(3) What is edema?

Edema is also called oedema. It is caused by excessive body fluid in the skin and subcutis. It is easy to distinguish the degree of edema by measuring the body weight periodically.  Generally speaking, when body weight is 5% above the standard, edema occurs on face and slightly on crura. Edema is apparently on face and at extremities, showing pitting edema by pressing with finger at the front part of the shin bone and then release.  If it is then sunken, it is called pitting edema.

Edema is perceptible if body weight is 10% over the standard.  If edema occurs on the whole body, it is supervened with thorax hydropsy, ascites and scrotum (labia majora for female) hydropsy, body weight is at least 10-15% over the standard.  So disease-related fattiness and body fluid accumulation can also affect body figure and increase weight. It is incorrect to lose weight before finding the reasons behind.

What are the reasons for edema ?

There are many clues that can cause edema, such as super nutrition, incretion error, water-electrolyte equilibrium turbulence, drug hypersensitivity or toxicosis. Cardiac edema, nephrotic edema and hepatic edema are also often seen.

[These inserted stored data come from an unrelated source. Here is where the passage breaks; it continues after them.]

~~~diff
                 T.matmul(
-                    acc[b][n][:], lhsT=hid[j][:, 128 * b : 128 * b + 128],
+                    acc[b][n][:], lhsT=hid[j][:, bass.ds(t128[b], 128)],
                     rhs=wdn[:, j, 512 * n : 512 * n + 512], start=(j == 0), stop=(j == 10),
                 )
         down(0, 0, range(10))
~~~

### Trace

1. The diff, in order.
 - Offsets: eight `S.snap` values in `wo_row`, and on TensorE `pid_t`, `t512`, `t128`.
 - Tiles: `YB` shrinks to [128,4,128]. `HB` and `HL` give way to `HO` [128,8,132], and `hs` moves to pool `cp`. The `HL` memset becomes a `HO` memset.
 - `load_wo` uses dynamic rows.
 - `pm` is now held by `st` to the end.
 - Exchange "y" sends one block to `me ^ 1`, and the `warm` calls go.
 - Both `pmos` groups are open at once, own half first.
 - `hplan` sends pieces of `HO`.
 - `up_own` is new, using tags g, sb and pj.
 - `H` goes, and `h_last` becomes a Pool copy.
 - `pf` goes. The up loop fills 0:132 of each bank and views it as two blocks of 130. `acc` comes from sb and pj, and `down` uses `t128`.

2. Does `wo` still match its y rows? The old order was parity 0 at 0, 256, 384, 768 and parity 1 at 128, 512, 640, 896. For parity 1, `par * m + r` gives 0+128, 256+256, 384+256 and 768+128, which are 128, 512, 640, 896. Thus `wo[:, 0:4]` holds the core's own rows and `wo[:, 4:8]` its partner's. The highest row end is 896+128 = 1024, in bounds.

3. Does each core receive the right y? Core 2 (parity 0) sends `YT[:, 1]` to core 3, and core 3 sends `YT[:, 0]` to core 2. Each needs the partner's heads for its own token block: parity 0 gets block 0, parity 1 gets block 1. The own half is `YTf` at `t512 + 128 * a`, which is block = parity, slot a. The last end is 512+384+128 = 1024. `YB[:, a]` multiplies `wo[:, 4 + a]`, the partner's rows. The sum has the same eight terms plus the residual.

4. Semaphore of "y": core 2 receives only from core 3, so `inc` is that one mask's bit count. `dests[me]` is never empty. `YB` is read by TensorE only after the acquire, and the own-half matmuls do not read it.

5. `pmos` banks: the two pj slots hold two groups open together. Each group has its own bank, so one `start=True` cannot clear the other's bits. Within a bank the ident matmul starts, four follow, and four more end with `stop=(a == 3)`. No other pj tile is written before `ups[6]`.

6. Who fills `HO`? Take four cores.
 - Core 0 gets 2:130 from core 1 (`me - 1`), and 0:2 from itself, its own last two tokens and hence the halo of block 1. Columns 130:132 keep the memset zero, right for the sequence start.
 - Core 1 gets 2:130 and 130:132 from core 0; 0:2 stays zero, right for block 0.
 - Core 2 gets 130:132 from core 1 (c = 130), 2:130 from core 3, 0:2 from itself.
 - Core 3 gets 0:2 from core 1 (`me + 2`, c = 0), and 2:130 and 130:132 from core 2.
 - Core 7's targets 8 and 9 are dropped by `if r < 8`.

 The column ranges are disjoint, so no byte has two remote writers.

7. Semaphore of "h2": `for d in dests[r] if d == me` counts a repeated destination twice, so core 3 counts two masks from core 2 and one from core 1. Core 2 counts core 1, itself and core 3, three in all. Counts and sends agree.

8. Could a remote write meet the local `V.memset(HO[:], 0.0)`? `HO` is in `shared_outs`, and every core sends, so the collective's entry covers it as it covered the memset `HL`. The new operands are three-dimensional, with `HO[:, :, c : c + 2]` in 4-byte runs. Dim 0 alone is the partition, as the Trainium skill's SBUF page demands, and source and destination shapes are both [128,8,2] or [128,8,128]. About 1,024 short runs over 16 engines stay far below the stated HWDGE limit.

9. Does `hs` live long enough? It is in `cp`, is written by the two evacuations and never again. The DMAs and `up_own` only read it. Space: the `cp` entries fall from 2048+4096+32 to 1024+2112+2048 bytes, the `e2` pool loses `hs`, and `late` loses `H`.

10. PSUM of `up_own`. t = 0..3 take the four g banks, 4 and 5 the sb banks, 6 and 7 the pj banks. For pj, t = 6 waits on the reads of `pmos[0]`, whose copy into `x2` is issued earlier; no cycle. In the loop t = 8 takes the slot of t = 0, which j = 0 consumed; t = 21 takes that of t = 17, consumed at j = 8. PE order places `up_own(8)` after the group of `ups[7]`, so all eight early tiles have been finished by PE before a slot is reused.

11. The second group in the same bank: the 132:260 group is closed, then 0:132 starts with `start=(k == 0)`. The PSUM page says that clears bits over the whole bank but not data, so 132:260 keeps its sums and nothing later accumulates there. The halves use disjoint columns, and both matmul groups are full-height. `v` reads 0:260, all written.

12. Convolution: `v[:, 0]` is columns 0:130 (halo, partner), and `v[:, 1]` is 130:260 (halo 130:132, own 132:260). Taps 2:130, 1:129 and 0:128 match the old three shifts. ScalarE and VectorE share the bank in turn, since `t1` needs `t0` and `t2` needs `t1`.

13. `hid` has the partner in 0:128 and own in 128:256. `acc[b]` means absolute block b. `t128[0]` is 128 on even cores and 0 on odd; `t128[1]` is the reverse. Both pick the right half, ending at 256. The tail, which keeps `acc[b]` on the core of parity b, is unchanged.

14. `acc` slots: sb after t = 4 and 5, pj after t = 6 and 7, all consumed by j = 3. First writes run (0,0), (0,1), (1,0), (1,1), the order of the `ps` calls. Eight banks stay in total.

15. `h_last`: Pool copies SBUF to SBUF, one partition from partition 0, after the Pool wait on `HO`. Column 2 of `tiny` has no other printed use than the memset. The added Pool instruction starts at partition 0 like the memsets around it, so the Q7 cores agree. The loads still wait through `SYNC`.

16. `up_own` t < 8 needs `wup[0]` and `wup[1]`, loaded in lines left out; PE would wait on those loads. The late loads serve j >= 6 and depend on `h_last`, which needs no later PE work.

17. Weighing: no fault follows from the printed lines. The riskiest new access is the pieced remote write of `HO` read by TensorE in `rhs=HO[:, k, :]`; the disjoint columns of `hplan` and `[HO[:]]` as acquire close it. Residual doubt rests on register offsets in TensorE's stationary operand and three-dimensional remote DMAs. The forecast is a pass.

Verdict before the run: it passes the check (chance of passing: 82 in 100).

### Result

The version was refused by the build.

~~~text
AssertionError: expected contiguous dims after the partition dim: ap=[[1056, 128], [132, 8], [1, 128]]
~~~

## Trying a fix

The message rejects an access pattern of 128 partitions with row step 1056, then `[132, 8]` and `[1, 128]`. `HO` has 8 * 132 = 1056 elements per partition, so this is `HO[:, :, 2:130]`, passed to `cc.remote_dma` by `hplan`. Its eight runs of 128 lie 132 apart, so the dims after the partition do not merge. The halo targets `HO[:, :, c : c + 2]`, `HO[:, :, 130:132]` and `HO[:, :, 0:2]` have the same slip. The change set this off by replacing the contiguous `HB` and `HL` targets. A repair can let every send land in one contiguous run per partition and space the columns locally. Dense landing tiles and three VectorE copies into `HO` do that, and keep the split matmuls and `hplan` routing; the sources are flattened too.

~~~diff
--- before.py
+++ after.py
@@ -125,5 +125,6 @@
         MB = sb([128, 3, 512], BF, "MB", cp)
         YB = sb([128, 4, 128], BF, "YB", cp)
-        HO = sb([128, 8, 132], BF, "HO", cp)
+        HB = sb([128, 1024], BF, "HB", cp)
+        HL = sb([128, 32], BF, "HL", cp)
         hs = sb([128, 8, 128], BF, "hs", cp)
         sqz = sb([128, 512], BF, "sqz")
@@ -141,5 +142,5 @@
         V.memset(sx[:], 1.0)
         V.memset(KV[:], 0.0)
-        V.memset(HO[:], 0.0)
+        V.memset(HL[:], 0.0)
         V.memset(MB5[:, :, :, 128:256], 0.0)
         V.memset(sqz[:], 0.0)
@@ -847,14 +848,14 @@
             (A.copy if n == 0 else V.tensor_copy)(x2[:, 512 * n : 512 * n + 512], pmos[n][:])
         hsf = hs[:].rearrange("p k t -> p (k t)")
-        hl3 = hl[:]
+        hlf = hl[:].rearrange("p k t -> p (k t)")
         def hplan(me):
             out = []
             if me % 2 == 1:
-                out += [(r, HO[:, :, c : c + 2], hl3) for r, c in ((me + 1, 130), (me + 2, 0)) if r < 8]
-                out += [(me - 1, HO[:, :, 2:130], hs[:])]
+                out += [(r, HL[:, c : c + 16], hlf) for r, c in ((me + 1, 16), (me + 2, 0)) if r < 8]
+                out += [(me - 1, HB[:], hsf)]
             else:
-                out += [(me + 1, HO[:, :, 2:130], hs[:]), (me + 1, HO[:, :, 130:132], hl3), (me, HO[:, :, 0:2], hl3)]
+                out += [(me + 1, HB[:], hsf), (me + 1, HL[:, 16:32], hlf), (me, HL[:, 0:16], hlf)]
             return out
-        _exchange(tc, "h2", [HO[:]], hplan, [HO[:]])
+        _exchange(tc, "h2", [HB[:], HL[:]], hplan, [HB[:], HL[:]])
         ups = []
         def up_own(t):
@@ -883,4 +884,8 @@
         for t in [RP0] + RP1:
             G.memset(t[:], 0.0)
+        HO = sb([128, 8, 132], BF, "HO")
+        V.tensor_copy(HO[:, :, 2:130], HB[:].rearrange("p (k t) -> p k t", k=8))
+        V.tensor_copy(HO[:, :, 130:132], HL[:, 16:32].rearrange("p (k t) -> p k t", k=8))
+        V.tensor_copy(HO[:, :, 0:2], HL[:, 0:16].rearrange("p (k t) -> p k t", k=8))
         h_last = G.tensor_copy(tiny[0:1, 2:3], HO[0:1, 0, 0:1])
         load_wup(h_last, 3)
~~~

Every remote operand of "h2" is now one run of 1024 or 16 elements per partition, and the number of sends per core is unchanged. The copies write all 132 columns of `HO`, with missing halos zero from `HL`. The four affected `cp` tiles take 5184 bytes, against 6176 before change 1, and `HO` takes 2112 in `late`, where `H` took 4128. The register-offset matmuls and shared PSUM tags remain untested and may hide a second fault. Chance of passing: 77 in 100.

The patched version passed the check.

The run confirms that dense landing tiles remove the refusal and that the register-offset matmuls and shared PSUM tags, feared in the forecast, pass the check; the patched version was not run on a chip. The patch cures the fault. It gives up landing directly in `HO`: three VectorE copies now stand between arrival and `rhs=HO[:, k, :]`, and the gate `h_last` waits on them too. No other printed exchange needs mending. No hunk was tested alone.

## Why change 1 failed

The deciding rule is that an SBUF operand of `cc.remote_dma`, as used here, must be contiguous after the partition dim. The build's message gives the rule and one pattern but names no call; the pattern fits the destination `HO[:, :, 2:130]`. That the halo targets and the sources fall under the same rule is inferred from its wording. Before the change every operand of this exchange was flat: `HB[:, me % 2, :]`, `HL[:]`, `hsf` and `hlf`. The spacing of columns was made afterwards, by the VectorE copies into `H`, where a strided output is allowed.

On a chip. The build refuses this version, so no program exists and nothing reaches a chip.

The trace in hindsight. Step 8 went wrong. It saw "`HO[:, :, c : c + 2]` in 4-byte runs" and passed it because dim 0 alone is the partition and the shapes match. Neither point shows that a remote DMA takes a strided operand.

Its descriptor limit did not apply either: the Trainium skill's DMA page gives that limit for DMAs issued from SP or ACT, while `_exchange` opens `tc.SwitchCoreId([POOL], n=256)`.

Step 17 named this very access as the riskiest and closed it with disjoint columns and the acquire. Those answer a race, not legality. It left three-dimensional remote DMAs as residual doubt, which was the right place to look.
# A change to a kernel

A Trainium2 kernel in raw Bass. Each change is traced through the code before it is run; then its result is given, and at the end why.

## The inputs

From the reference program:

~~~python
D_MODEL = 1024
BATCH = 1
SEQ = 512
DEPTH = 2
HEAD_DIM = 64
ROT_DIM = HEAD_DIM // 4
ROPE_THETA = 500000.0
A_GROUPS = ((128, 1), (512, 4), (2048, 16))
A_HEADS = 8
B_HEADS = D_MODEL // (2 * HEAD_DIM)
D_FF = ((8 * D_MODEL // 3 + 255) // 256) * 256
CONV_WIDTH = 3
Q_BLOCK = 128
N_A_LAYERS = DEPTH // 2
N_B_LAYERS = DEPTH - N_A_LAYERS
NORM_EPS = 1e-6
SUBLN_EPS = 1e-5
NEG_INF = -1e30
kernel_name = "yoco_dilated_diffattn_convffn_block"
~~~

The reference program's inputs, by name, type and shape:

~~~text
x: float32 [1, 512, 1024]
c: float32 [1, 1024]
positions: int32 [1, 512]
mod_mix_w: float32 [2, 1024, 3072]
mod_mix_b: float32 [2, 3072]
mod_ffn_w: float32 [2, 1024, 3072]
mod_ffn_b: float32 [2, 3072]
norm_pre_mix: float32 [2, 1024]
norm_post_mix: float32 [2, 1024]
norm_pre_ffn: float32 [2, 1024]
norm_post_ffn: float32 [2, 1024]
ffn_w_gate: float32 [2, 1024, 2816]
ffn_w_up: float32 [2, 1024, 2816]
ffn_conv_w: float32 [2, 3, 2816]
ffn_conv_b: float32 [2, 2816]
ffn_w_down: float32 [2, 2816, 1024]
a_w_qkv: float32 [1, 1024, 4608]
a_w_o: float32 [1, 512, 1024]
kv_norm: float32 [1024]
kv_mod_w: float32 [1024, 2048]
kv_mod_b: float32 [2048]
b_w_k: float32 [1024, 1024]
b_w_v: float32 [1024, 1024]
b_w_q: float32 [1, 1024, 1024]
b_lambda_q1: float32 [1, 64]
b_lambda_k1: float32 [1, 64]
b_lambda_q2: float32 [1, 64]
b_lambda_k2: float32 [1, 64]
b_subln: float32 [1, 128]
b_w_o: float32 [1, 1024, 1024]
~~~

Cardiac edema often goes with a heart disease history. Edema occurs first on crura and then spreads to the whole body. Because cardiac edema is mostly found among chronic heart failure and severe incompletion of heart function, patients often have clinical symptoms such as palpitation, short breath. It should not be neglected.

        Renal edema can be easily seen which occurs at the eyelids, face and then develops downwards to the whole body.   As renal edema occurs more acute and  accompanied with high blood pressure and with obvious chronic and acute inflammation of the renal and supported with changes by urine test, it is not easy to diagnose incorrectly.

Hepatic edema is more common. Mostly because the complex of antigen and antibody condenses as time passes by and that body fluid deposits in tissues interspaced. Patients with liver diseases may get hepatic edema because chronic hepatitis develops slowly, and there are no specific symptoms and may easily be neglected or even diagnosed as obesity. Viral hepatitis can cause alimentation handicap, which subsequently results in anemia, hypoproteinemia or endocinours disorder. Viral hepatitis can even cause avitaminosis (i.e. lack of vitamin B1, a person gets dermatophytosis). These are many reasons for hepatic edema and we emphasize on the difference between hepatic edema and simple obesity as well as the causes for hepatic edema. We hope that anyone who wants to reduce weight has to think carefully whether or not he has liver disease. It is unwise to make up their minds hastily to reduce weight.

Many people who think themselves obese may have hepatic edema. We have  recorded 2000 cases of hepatophilic viral disease and found that among the 2000 patients with abnormity at hepatic dullness area, 539 cases are hepatic edema, which accounted for 26.95%. Based on this data, we believed that hepatic edema is commonly found in hepatitis patients.  One should not regard hepatic edema as simple obesity nor should reduce body weight without serious thought.